> **Exercise brief**:
Return only what lies between the first line of the entries and the line containing "Sync: the store", both lines included.

*** Data for processing Section Begins ***

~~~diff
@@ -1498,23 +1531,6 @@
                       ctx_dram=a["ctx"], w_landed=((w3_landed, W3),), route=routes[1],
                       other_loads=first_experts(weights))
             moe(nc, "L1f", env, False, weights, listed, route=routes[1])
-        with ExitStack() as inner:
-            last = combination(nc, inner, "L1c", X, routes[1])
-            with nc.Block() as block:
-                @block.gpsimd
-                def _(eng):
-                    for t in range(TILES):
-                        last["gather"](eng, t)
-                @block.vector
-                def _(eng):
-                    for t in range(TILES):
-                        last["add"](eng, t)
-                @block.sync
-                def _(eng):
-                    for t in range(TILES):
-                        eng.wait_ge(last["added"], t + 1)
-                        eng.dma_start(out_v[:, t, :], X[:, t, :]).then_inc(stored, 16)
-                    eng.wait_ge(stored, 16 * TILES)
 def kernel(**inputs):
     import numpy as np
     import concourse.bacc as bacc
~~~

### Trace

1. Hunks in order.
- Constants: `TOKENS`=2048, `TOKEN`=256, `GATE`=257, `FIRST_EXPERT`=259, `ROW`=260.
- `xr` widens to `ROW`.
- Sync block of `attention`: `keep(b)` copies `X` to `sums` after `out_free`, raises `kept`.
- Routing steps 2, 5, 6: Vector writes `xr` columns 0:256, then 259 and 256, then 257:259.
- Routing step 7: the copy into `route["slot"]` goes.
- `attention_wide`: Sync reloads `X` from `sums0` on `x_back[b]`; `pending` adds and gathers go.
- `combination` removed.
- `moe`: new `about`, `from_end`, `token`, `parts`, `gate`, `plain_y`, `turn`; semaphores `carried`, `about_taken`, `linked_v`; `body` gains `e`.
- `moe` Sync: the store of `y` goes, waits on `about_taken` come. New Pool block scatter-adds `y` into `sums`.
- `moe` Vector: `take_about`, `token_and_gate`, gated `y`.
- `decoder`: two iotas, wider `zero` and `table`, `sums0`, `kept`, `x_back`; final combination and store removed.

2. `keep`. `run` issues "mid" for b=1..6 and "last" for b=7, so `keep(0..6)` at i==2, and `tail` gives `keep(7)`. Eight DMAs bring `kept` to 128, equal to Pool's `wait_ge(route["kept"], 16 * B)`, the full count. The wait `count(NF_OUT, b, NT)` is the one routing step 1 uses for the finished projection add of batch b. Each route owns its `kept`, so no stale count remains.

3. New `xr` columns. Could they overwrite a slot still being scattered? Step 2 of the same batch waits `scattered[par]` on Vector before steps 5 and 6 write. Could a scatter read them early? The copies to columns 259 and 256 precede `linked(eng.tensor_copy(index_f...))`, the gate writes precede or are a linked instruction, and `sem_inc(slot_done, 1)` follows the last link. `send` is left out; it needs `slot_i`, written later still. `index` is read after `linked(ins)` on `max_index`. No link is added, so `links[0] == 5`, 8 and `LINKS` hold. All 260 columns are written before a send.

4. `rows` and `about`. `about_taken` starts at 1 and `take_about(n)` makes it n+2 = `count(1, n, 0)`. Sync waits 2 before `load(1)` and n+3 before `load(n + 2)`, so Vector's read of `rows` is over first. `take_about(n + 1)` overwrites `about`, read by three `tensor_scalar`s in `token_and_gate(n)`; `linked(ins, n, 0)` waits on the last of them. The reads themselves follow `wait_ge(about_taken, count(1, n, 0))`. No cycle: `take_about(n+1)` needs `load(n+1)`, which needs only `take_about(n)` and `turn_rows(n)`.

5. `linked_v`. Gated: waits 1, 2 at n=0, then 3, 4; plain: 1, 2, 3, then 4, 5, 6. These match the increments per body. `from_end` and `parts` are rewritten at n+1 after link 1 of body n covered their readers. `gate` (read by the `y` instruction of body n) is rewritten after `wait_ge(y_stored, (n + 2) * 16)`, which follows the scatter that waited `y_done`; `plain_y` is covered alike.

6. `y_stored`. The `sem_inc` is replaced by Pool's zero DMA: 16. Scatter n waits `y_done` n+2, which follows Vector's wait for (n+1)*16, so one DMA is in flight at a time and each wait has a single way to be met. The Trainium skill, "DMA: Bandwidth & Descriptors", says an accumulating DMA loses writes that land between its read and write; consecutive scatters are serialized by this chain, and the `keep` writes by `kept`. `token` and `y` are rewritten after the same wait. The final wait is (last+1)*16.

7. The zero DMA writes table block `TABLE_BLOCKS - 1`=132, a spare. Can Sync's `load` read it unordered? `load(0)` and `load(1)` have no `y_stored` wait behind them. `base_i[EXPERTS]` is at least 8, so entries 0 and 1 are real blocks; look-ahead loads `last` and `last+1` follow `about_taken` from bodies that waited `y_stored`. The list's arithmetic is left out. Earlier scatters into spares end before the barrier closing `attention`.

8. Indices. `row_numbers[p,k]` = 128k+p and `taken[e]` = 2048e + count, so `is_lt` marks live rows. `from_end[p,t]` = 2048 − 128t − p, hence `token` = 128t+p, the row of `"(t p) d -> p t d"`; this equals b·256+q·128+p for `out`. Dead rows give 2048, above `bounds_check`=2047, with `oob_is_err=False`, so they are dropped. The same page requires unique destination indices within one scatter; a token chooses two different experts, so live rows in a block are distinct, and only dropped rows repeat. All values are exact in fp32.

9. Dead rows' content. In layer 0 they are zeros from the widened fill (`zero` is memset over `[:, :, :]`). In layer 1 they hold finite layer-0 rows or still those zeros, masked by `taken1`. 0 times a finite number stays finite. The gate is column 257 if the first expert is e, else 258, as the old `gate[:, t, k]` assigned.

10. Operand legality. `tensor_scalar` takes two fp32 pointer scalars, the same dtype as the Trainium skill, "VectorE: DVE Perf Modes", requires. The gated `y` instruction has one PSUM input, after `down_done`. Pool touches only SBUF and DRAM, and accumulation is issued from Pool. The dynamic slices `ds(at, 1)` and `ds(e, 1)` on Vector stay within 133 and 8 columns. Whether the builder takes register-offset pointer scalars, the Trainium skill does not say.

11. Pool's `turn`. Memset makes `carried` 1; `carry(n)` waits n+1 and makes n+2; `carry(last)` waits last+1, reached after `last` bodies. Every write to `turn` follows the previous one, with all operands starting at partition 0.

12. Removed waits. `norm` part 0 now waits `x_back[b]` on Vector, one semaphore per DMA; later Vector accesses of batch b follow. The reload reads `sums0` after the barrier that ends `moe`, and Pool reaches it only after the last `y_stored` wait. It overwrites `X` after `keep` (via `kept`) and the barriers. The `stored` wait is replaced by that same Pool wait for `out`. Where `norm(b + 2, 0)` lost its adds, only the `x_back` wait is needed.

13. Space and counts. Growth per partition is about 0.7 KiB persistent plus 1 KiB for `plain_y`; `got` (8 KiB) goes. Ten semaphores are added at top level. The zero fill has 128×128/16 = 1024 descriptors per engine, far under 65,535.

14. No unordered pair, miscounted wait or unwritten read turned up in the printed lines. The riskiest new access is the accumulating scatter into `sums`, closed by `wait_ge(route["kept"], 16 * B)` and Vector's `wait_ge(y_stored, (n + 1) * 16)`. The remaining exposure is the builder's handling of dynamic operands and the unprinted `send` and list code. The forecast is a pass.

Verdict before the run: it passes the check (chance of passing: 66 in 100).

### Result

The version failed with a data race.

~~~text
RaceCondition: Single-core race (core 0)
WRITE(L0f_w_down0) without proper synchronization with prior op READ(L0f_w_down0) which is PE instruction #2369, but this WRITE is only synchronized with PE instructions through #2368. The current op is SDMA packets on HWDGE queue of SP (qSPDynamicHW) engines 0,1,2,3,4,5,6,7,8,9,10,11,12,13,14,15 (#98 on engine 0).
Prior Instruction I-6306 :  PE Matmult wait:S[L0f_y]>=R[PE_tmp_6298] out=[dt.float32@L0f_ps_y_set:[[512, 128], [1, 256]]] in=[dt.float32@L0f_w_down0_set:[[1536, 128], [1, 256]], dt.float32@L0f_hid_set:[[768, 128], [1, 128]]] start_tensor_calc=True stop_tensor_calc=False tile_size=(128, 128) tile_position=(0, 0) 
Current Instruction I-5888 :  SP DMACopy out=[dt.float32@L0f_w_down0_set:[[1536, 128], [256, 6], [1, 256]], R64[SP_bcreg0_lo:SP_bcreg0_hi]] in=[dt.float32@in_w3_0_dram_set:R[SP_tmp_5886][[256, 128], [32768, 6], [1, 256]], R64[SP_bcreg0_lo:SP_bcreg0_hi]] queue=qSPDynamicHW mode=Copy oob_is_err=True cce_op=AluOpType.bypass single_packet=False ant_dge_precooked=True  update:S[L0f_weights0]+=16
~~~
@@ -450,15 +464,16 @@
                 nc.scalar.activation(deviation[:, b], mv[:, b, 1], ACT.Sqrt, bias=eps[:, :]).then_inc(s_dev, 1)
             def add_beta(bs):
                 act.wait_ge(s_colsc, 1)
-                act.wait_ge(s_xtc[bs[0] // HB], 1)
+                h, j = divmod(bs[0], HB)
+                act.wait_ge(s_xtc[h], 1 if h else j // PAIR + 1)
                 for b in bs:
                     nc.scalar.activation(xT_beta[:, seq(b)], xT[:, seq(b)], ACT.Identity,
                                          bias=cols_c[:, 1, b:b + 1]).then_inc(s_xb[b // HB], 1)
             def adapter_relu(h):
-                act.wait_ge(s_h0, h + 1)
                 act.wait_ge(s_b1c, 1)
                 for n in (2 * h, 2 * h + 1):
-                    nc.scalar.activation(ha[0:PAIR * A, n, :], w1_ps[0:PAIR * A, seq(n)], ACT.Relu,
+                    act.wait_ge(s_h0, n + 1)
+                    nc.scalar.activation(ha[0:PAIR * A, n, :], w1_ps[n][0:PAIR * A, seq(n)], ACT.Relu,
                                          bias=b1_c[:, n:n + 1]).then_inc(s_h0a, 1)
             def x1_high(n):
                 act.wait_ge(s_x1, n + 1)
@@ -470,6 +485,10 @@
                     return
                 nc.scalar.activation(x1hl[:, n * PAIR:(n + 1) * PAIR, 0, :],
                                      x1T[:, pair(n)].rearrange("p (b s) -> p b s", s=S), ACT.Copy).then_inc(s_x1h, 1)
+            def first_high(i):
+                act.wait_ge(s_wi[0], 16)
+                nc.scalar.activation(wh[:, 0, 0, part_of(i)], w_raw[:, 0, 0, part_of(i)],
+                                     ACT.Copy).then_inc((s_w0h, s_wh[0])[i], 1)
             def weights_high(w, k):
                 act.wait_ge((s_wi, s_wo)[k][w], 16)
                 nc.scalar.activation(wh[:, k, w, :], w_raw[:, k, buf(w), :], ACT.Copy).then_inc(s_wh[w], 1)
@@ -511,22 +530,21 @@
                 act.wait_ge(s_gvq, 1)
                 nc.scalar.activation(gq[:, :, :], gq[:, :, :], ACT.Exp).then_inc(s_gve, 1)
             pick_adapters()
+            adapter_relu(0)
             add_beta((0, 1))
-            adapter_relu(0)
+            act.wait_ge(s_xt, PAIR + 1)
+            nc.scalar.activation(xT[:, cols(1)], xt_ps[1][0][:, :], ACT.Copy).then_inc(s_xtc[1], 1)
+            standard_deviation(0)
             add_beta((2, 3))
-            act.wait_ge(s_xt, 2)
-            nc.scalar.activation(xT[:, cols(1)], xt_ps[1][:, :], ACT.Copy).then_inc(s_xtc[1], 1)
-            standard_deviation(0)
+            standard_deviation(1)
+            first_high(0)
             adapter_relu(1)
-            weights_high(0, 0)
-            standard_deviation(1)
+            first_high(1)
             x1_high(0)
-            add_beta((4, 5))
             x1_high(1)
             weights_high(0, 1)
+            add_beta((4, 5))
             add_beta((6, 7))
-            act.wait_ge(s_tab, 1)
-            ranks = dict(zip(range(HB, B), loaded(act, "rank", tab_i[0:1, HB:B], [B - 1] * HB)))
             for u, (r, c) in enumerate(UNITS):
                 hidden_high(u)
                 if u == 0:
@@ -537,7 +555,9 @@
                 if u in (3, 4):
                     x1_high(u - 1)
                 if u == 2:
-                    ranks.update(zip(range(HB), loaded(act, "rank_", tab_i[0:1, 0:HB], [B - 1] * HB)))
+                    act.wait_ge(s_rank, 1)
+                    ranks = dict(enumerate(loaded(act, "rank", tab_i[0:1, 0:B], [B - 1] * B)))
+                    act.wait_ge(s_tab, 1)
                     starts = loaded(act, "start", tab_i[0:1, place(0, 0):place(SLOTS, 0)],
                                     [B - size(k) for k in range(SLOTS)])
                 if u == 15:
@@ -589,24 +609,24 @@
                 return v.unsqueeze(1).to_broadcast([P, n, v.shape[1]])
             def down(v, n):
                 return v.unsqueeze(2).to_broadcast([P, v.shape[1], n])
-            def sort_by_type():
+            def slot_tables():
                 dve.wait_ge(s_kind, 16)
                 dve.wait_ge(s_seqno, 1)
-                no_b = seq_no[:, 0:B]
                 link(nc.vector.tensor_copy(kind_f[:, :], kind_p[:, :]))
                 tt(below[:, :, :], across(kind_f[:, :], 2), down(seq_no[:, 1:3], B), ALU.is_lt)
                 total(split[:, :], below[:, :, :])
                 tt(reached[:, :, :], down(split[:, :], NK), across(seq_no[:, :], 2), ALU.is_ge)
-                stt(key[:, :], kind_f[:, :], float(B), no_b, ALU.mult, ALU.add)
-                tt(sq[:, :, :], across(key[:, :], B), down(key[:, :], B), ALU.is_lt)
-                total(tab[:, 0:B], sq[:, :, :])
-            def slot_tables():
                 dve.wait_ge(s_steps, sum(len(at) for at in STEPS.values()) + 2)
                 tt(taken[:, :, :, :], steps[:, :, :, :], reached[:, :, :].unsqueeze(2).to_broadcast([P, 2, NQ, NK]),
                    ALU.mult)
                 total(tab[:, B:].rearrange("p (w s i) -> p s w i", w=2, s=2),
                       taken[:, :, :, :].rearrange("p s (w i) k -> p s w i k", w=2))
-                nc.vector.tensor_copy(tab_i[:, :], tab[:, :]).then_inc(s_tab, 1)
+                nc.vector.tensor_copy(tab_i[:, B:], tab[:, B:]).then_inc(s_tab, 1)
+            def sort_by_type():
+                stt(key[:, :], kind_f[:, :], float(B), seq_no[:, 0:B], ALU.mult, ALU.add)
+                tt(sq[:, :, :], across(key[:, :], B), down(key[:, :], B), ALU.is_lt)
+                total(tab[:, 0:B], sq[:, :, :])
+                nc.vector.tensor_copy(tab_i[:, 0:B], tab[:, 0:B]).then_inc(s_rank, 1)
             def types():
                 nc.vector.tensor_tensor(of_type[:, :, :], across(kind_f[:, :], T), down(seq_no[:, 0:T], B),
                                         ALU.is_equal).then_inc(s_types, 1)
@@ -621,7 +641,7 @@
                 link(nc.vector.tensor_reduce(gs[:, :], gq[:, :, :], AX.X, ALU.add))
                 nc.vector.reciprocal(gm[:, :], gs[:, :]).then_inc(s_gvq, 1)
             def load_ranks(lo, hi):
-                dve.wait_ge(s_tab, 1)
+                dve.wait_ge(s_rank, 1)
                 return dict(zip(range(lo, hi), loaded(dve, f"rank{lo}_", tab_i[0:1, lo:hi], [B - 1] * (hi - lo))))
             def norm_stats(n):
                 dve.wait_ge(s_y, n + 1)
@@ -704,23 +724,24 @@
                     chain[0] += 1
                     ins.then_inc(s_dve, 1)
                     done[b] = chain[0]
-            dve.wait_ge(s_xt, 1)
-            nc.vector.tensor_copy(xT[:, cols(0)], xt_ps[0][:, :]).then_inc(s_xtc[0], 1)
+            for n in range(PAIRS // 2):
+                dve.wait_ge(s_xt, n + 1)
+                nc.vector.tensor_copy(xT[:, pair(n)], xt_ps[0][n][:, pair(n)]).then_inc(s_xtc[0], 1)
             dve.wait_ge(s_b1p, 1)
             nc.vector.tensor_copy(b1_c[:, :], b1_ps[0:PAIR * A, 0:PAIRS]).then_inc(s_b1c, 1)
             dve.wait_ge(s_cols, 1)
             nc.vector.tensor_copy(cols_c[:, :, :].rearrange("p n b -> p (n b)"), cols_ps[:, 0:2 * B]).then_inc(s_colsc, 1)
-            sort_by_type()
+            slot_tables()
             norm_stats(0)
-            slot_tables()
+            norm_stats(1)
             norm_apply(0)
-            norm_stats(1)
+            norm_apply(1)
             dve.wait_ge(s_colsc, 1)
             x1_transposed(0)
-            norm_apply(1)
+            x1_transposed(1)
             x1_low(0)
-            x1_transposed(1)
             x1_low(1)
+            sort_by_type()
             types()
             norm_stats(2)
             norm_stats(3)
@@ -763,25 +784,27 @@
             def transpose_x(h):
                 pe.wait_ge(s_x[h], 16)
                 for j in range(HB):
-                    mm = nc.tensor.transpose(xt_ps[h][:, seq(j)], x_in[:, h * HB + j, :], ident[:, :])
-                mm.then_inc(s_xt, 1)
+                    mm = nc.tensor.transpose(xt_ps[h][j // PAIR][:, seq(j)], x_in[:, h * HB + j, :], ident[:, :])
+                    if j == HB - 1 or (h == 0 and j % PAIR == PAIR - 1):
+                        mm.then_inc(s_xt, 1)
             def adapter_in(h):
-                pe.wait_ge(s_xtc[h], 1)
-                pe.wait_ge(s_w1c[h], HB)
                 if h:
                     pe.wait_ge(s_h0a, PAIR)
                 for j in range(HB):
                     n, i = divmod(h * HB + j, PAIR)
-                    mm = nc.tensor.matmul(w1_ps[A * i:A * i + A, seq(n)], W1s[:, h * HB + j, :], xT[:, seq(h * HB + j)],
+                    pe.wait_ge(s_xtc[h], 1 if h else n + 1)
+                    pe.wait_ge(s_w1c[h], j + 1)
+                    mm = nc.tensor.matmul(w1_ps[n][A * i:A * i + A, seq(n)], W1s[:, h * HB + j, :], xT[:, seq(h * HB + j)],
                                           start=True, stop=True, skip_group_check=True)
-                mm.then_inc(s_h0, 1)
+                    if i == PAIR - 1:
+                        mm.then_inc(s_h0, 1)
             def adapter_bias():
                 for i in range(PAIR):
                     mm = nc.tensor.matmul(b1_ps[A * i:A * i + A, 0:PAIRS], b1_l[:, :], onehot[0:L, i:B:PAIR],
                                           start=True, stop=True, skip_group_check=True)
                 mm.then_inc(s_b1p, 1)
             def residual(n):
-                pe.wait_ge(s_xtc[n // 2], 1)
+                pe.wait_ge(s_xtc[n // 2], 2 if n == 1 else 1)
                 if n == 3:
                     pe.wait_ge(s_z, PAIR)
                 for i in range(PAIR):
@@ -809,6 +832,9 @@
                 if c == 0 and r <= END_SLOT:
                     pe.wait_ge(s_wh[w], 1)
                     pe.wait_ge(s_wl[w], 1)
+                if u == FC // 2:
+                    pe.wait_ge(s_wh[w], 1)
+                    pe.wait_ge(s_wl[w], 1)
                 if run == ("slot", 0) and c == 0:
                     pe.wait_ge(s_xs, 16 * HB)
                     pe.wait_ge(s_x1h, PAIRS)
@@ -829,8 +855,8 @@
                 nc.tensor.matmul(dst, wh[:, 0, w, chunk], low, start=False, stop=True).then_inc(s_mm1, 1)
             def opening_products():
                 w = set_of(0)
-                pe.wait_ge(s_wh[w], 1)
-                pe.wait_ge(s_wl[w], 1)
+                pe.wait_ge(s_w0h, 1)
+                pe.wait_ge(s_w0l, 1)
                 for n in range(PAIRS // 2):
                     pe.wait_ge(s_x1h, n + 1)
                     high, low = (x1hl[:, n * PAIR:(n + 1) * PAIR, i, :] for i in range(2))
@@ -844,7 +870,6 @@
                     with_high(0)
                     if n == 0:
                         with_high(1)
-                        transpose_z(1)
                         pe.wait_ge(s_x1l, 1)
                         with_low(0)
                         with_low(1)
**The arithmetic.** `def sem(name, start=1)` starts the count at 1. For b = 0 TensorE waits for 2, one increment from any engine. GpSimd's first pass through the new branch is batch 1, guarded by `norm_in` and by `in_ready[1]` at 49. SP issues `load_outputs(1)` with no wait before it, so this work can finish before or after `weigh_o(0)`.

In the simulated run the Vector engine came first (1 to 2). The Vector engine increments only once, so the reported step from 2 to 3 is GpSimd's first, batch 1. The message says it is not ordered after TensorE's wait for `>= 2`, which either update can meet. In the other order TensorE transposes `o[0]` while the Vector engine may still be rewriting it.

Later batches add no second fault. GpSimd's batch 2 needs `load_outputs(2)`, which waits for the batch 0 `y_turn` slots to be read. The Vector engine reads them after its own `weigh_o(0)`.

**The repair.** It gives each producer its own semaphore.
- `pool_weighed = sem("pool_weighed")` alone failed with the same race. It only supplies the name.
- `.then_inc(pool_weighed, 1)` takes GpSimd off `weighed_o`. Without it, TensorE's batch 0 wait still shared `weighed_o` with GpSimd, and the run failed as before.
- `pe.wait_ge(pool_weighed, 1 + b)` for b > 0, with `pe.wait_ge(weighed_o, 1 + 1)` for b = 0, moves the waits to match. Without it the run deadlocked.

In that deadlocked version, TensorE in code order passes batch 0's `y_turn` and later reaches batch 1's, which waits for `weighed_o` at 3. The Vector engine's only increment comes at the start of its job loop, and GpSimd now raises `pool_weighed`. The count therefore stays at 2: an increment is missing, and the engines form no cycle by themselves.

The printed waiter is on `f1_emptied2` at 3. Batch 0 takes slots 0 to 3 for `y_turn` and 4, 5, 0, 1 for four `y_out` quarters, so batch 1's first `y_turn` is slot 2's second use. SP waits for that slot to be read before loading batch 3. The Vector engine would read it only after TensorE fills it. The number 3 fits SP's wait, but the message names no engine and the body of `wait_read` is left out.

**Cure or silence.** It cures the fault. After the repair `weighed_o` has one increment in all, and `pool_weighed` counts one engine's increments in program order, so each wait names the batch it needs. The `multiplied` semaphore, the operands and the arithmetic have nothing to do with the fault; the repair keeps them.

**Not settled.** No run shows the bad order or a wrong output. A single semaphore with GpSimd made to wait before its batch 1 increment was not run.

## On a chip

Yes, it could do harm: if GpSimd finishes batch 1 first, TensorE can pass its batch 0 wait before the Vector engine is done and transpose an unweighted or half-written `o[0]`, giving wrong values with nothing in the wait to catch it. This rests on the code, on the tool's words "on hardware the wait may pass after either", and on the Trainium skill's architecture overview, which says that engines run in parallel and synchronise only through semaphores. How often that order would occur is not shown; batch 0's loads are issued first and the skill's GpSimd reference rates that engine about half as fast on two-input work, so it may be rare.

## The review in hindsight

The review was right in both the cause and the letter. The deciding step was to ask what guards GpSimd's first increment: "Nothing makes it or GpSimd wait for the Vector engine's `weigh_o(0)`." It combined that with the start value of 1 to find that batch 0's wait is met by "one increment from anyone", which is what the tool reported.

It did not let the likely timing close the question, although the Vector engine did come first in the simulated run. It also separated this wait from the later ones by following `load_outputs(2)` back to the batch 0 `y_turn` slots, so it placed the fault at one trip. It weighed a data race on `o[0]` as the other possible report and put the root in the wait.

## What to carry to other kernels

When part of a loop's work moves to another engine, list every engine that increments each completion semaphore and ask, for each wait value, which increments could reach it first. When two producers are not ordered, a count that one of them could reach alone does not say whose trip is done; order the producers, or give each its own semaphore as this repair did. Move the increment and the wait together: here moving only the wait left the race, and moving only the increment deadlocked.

*** Data for processing Section Ends ***

> **Exercise response**:
~~~diff
@@ -1498,23 +1531,6 @@
                       ctx_dram=a["ctx"], w_landed=((w3_landed, W3),), route=routes[1],
                       other_loads=first_experts(weights))
             moe(nc, "L1f", env, False, weights, listed, route=routes[1])
-        with ExitStack() as inner:
-            last = combination(nc, inner, "L1c", X, routes[1])
-            with nc.Block() as block:
-                @block.gpsimd
-                def _(eng):
-                    for t in range(TILES):
-                        last["gather"](eng, t)
-                @block.vector
-                def _(eng):
-                    for t in range(TILES):
-                        last["add"](eng, t)
-                @block.sync
-                def _(eng):
-                    for t in range(TILES):
-                        eng.wait_ge(last["added"], t + 1)
-                        eng.dma_start(out_v[:, t, :], X[:, t, :]).then_inc(stored, 16)
-                    eng.wait_ge(stored, 16 * TILES)
 def kernel(**inputs):
     import numpy as np
     import concourse.bacc as bacc
~~~

### Trace

1. Hunks in order.
- Constants: `TOKENS`=2048, `TOKEN`=256, `GATE`=257, `FIRST_EXPERT`=259, `ROW`=260.
- `xr` widens to `ROW`.
- Sync block of `attention`: `keep(b)` copies `X` to `sums` after `out_free`, raises `kept`.
- Routing steps 2, 5, 6: Vector writes `xr` columns 0:256, then 259 and 256, then 257:259.
- Routing step 7: the copy into `route["slot"]` goes.
- `attention_wide`: Sync reloads `X` from `sums0` on `x_back[b]`; `pending` adds and gathers go.
- `combination` removed.
- `moe`: new `about`, `from_end`, `token`, `parts`, `gate`, `plain_y`, `turn`; semaphores `carried`, `about_taken`, `linked_v`; `body` gains `e`.
- `moe` Sync: the store of `y` goes, waits on `about_taken` come. New Pool block scatter-adds `y` into `sums`.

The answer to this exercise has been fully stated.